How to complete this task.
Return only the lines starting at the line that contains "L2_attn_g2: float32 [256]" and ending with the final line of the listing; include both endpoints.
[[ Data shown open ]]
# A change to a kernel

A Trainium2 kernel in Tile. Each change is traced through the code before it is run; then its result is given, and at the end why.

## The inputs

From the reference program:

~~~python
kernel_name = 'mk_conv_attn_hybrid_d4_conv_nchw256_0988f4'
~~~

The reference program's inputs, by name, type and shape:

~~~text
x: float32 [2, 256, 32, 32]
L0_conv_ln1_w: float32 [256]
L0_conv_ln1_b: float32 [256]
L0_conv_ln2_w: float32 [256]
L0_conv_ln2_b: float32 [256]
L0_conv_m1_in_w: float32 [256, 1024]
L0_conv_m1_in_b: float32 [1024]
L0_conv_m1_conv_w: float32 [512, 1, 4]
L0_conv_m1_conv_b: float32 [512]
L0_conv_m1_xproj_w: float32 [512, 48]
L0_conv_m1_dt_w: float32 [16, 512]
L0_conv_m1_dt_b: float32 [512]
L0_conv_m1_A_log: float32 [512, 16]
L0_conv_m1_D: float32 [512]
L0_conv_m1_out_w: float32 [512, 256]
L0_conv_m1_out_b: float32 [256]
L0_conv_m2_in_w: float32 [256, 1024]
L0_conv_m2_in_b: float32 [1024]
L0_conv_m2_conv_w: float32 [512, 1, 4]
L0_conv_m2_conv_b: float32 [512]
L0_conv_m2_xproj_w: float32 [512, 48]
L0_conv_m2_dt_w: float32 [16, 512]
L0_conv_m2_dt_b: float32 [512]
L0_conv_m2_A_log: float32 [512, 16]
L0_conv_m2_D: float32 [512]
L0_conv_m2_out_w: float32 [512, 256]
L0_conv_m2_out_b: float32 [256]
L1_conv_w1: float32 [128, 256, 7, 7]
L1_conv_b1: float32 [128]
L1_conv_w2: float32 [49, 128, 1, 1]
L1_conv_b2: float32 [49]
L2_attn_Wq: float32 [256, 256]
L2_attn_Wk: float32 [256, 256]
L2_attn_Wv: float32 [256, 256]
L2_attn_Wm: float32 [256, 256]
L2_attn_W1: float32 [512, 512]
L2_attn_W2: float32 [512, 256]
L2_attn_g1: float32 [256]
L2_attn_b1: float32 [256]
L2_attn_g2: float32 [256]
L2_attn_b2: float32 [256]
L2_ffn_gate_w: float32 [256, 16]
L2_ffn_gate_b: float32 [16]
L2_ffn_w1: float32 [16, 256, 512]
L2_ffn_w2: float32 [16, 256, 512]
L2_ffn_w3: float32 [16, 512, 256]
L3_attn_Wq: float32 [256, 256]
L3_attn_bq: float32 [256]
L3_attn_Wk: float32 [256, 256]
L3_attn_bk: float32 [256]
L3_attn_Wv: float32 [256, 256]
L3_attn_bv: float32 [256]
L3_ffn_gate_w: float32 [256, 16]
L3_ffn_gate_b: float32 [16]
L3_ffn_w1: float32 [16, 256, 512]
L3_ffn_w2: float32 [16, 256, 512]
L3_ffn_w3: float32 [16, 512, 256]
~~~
[[ Data shown closed ]]
Task solution.
L2_attn_g2: float32 [256]
L2_attn_b2: float32 [256]
L2_ffn_gate_w: float32 [256, 16]
L2_ffn_gate_b: float32 [16]
L2_ffn_w1: float32 [16, 256, 512]
L2_ffn_w2: float32 [16, 256, 512]
L2_ffn_w3: float32 [16, 512, 256]
L3_attn_Wq: float32 [256, 256]
L3_attn_bq: float32 [256]
L3_attn_Wk: float32 [256, 256]
L3_attn_bk: float32 [256]
L3_attn_Wv: float32 [256, 256]
L3_attn_bv: float32 [256]
L3_ffn_gate_w: float32 [256, 16]
L3_ffn_gate_b: float32 [16]
L3_ffn_w1: float32 [16, 256, 512]
L3_ffn_w2: float32 [16, 256, 512]
L3_ffn_w3: float32 [16, 512, 256]
~~~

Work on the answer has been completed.